=== RECORDS FOR THE TASK ===
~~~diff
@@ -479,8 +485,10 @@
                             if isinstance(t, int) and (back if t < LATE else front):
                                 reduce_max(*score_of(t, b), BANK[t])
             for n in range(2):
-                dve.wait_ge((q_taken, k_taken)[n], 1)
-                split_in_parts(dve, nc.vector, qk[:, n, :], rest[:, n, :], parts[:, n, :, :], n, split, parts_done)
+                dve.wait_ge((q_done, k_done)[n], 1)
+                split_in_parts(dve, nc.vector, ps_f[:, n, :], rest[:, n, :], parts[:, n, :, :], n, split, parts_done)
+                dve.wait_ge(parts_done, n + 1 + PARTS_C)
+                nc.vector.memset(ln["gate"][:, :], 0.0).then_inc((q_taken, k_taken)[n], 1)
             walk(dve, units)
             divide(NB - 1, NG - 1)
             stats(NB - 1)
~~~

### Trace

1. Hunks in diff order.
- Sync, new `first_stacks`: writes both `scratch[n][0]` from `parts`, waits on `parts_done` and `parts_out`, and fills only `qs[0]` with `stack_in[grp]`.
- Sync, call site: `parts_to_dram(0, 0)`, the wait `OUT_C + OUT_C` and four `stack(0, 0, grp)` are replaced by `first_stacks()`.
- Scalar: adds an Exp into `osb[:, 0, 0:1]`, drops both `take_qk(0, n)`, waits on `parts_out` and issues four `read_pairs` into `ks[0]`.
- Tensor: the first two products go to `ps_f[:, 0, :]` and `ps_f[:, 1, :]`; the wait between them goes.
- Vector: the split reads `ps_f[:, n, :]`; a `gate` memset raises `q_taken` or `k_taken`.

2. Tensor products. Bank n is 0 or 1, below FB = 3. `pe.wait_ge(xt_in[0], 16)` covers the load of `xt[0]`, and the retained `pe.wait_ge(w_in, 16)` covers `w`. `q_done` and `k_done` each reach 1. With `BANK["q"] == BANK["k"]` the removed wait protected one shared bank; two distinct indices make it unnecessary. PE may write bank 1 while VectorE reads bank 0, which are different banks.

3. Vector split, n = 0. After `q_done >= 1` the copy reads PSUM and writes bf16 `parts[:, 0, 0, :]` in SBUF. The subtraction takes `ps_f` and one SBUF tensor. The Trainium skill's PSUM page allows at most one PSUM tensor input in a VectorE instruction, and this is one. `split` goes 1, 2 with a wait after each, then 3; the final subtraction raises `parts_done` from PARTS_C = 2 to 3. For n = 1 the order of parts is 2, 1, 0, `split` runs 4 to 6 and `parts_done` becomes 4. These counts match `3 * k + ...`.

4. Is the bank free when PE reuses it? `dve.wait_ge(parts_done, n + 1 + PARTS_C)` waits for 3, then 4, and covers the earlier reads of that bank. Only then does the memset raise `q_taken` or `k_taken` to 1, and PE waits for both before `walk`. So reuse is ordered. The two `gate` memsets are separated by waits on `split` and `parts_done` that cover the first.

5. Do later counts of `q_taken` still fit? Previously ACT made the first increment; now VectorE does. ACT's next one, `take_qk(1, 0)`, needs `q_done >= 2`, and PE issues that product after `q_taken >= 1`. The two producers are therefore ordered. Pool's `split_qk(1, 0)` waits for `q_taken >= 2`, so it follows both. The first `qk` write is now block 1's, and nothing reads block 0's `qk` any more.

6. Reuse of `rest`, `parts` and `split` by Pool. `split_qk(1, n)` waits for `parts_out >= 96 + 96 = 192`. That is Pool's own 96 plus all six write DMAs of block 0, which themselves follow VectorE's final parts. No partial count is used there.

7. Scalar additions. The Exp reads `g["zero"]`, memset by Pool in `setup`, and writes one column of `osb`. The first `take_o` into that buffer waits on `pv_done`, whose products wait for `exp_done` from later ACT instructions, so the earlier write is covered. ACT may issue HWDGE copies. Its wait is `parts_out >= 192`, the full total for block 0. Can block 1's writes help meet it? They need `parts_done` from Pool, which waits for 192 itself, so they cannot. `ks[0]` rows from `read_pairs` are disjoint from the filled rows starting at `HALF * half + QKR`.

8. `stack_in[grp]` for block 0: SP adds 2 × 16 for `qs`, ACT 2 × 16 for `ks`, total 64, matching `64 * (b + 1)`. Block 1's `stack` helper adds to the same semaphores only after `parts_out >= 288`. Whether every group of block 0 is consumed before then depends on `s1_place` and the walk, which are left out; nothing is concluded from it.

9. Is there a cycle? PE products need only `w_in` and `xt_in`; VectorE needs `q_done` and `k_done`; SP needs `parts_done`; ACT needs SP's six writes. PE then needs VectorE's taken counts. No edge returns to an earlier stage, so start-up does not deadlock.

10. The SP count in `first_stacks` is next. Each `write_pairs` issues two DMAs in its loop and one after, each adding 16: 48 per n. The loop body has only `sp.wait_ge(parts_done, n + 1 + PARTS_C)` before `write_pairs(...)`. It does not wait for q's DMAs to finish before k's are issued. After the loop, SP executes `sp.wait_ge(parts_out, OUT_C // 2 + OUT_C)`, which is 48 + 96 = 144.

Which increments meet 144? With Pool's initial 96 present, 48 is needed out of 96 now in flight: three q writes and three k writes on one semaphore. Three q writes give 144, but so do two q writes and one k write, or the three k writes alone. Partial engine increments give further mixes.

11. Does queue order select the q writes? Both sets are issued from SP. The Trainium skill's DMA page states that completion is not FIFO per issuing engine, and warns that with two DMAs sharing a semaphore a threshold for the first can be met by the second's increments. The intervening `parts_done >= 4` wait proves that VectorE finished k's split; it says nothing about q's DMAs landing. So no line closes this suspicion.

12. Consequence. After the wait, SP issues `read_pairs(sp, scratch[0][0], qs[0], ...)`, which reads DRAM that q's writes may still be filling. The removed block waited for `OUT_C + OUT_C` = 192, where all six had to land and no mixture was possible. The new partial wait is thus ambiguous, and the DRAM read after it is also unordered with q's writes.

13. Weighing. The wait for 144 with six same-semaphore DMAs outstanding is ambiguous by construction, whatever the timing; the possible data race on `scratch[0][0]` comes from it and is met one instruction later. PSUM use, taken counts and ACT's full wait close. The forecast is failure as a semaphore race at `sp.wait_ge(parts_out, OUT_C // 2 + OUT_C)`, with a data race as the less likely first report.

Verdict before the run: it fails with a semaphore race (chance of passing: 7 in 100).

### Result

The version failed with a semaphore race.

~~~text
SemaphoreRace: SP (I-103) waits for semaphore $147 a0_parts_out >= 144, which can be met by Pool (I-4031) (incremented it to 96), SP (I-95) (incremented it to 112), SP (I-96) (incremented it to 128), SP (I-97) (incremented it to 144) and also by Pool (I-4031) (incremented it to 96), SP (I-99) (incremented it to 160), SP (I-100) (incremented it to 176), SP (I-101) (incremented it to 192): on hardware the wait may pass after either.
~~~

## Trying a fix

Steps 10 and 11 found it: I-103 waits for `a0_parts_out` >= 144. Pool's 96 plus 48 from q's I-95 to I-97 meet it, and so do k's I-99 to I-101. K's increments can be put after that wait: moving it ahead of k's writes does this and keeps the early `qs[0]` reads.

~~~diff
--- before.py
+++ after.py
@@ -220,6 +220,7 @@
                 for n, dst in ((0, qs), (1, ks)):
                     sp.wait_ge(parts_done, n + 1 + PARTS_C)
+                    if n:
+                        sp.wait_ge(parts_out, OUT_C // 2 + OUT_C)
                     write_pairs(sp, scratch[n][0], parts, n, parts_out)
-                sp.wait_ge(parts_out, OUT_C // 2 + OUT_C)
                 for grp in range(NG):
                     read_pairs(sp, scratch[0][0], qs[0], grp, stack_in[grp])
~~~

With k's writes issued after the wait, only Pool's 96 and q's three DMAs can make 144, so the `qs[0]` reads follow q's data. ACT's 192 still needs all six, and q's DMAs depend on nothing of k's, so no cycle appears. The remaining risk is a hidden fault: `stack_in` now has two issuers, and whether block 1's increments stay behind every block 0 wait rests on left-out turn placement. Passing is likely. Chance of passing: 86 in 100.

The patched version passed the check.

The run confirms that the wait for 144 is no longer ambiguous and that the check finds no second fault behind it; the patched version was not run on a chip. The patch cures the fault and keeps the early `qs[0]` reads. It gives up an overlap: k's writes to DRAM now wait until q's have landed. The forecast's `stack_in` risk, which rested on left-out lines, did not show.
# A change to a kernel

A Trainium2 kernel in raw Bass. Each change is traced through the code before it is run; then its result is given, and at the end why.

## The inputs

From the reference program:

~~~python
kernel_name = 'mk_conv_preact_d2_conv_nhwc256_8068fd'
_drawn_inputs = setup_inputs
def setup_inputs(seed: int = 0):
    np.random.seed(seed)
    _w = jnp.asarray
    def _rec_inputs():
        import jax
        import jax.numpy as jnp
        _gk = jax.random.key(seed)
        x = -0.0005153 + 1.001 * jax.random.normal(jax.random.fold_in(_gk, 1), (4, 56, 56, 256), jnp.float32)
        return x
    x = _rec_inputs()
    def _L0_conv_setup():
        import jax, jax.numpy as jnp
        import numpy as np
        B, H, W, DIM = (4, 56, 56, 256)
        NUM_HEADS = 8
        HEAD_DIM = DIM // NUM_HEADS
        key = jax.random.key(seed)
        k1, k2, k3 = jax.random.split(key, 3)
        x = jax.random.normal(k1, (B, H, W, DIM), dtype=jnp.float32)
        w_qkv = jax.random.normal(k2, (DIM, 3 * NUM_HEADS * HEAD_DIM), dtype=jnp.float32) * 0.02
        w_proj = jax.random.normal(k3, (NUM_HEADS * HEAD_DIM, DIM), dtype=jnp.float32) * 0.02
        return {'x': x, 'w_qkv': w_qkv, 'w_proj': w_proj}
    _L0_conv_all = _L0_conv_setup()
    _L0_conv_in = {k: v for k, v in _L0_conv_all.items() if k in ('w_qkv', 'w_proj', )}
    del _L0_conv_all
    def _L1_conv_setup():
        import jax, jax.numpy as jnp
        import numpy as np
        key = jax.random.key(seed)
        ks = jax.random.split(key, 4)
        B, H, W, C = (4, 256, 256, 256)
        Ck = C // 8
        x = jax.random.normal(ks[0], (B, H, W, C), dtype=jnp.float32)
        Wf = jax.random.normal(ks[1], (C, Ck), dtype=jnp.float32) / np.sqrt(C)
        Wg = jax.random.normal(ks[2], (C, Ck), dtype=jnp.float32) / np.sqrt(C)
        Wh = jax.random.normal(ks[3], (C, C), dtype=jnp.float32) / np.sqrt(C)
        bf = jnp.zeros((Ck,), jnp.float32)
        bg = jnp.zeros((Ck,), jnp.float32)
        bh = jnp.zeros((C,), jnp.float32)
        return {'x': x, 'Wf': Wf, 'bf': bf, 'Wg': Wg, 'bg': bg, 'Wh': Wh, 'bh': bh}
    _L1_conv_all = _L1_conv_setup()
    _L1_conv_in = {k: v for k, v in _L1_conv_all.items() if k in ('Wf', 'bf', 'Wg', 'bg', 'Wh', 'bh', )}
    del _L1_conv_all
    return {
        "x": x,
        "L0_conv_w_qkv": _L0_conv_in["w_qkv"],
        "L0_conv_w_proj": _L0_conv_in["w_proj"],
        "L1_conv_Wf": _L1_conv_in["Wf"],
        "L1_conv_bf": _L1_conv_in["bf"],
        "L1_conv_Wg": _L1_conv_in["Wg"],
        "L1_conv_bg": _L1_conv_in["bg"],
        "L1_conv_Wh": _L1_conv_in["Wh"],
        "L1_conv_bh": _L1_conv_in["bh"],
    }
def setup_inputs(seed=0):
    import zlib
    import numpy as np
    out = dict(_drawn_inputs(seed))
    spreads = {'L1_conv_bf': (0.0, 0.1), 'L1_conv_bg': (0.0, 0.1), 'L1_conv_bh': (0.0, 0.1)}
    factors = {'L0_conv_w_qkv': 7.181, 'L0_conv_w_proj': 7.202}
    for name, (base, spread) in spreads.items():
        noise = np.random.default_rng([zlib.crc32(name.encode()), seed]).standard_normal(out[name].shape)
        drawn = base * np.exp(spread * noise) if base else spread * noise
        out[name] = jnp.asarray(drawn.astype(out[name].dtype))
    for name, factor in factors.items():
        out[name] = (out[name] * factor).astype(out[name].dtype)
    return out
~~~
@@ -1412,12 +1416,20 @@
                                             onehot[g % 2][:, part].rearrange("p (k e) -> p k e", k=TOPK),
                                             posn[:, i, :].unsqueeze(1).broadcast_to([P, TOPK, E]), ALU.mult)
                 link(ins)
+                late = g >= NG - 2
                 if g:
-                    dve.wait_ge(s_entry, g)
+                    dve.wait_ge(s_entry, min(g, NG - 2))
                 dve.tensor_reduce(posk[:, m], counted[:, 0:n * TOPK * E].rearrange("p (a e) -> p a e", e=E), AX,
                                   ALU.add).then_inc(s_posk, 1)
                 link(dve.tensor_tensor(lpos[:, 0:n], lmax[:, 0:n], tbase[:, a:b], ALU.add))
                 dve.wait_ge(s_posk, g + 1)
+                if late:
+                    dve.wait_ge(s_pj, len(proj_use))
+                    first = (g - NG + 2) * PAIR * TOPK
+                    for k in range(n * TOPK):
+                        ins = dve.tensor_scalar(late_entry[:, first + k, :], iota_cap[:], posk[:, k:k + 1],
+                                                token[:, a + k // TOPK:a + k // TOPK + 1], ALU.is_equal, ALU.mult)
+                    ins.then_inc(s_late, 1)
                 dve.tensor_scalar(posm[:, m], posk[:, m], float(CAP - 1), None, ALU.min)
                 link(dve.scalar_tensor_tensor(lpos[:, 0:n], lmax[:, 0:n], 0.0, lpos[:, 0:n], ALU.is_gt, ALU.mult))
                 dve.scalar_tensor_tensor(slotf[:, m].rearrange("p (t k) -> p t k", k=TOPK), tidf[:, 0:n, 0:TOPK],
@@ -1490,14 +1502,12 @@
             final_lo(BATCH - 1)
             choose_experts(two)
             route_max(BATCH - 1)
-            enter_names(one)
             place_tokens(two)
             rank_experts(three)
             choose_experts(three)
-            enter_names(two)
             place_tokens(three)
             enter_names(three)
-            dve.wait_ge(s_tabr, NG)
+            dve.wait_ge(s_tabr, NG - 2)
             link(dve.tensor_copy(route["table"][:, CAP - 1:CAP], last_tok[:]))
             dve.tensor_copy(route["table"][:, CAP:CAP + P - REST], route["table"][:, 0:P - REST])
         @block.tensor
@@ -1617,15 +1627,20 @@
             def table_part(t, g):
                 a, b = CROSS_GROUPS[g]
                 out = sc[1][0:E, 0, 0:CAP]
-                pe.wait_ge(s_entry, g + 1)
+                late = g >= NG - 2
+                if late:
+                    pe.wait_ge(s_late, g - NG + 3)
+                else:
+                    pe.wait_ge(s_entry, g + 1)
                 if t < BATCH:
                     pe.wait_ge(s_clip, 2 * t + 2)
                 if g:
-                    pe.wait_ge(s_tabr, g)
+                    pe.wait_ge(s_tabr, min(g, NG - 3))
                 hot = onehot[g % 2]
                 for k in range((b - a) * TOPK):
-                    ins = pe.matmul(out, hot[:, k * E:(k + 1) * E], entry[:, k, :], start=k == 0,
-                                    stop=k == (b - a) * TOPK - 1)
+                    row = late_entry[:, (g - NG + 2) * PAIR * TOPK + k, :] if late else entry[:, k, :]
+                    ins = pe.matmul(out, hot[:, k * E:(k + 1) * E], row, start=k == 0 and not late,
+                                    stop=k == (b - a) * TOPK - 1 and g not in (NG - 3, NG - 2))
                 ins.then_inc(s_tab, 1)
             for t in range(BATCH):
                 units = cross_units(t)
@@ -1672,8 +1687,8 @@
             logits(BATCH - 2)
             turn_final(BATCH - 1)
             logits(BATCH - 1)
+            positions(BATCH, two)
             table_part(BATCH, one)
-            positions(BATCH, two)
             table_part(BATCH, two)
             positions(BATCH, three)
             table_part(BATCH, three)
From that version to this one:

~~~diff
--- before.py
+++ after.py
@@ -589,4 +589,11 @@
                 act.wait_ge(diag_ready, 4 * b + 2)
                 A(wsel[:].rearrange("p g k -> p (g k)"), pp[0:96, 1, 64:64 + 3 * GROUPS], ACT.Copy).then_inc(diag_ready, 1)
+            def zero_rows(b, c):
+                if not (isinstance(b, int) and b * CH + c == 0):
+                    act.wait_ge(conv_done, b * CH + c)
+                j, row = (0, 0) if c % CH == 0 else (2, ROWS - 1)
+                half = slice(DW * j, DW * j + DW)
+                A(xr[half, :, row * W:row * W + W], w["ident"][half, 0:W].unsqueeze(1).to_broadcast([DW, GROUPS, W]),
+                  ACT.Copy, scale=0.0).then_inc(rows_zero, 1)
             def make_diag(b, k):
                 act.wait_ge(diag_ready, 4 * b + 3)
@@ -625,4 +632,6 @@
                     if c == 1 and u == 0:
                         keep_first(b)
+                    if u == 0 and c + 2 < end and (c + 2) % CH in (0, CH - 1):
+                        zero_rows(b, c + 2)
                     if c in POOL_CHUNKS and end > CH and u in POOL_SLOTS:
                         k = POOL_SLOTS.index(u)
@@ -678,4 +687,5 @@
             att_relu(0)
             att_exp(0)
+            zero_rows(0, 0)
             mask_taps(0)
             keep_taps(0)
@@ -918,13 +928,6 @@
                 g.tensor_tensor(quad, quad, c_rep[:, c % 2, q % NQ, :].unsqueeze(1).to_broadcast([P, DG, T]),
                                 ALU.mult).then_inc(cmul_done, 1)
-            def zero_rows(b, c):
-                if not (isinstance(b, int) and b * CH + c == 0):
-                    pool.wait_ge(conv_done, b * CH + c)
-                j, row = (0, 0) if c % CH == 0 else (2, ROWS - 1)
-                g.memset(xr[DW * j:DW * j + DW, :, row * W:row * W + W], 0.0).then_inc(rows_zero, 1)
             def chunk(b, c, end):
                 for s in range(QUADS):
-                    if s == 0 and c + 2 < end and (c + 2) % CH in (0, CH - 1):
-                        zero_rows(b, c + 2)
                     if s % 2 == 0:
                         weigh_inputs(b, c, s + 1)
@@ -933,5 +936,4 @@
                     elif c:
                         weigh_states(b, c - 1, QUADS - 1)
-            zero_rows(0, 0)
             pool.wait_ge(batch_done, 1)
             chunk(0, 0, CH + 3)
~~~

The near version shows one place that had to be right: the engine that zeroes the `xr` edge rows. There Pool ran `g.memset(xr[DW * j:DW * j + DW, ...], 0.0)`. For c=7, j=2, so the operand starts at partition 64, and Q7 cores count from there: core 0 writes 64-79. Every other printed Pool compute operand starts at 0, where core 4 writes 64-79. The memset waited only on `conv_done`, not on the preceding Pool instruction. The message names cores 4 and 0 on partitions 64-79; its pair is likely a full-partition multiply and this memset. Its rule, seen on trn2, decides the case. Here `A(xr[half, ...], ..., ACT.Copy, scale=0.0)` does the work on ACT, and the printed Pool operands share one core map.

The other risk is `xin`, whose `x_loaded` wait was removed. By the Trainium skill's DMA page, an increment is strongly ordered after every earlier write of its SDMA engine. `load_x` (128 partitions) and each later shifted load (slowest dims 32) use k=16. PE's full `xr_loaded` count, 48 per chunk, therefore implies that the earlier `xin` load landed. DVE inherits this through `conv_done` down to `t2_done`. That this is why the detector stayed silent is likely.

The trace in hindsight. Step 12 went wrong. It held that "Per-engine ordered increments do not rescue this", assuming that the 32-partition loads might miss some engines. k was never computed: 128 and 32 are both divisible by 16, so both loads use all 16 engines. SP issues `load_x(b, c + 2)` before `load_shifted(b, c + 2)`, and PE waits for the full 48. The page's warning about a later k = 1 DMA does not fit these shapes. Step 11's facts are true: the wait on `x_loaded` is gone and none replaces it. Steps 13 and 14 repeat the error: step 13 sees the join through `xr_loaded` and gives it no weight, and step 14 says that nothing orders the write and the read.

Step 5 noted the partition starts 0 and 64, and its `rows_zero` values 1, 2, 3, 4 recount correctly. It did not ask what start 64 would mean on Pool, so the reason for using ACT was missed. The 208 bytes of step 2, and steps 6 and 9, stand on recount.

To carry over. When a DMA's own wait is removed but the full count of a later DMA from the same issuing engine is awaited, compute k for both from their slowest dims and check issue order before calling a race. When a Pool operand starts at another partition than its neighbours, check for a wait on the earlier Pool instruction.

=== TASK TO CARRY OUT ===
In the listing above, find every line with the word "VectorE" and copy it.

=== EXERCISE SOLUTION ===
2. Tensor products. Bank n is 0 or 1, below FB = 3. `pe.wait_ge(xt_in[0], 16)` covers the load of `xt[0]`, and the retained `pe.wait_ge(w_in, 16)` covers `w`. `q_done` and `k_done` each reach 1. With `BANK["q"] == BANK["k"]` the removed wait protected one shared bank; two distinct indices make it unnecessary. PE may write bank 1 while VectorE reads bank 0, which are different banks.
3. Vector split, n = 0. After `q_done >= 1` the copy reads PSUM and writes bf16 `parts[:, 0, 0, :]` in SBUF. The subtraction takes `ps_f` and one SBUF tensor. The Trainium skill's PSUM page allows at most one PSUM tensor input in a VectorE instruction, and this is one. `split` goes 1, 2 with a wait after each, then 3; the final subtraction raises `parts_done` from PARTS_C = 2 to 3. For n = 1 the order of parts is 2, 1, 0, `split` runs 4 to 6 and `parts_done` becomes 4. These counts match `3 * k + ...`.
5. Do later counts of `q_taken` still fit? Previously ACT made the first increment; now VectorE does. ACT's next one, `take_qk(1, 0)`, needs `q_done >= 2`, and PE issues that product after `q_taken >= 1`. The two producers are therefore ordered. Pool's `split_qk(1, 0)` waits for `q_taken >= 2`, so it follows both. The first `qk` write is now block 1's, and nothing reads block 0's `qk` any more.
6. Reuse of `rest`, `parts` and `split` by Pool. `split_qk(1, n)` waits for `parts_out >= 96 + 96 = 192`. That is Pool's own 96 plus all six write DMAs of block 0, which themselves follow VectorE's final parts. No partial count is used there.
9. Is there a cycle? PE products need only `w_in` and `xt_in`; VectorE needs `q_done` and `k_done`; SP needs `parts_done`; ACT needs SP's six writes. PE then needs VectorE's taken counts. No edge returns to an earlier stage, so start-up does not deadlock.
11. Does queue order select the q writes? Both sets are issued from SP. The Trainium skill's DMA page states that completion is not FIFO per issuing engine, and warns that with two DMAs sharing a semaphore a threshold for the first can be met by the second's increments. The intervening `parts_done >= 4` wait proves that VectorE finished k's split; it says nothing about q's DMAs landing. So no line closes this suspicion.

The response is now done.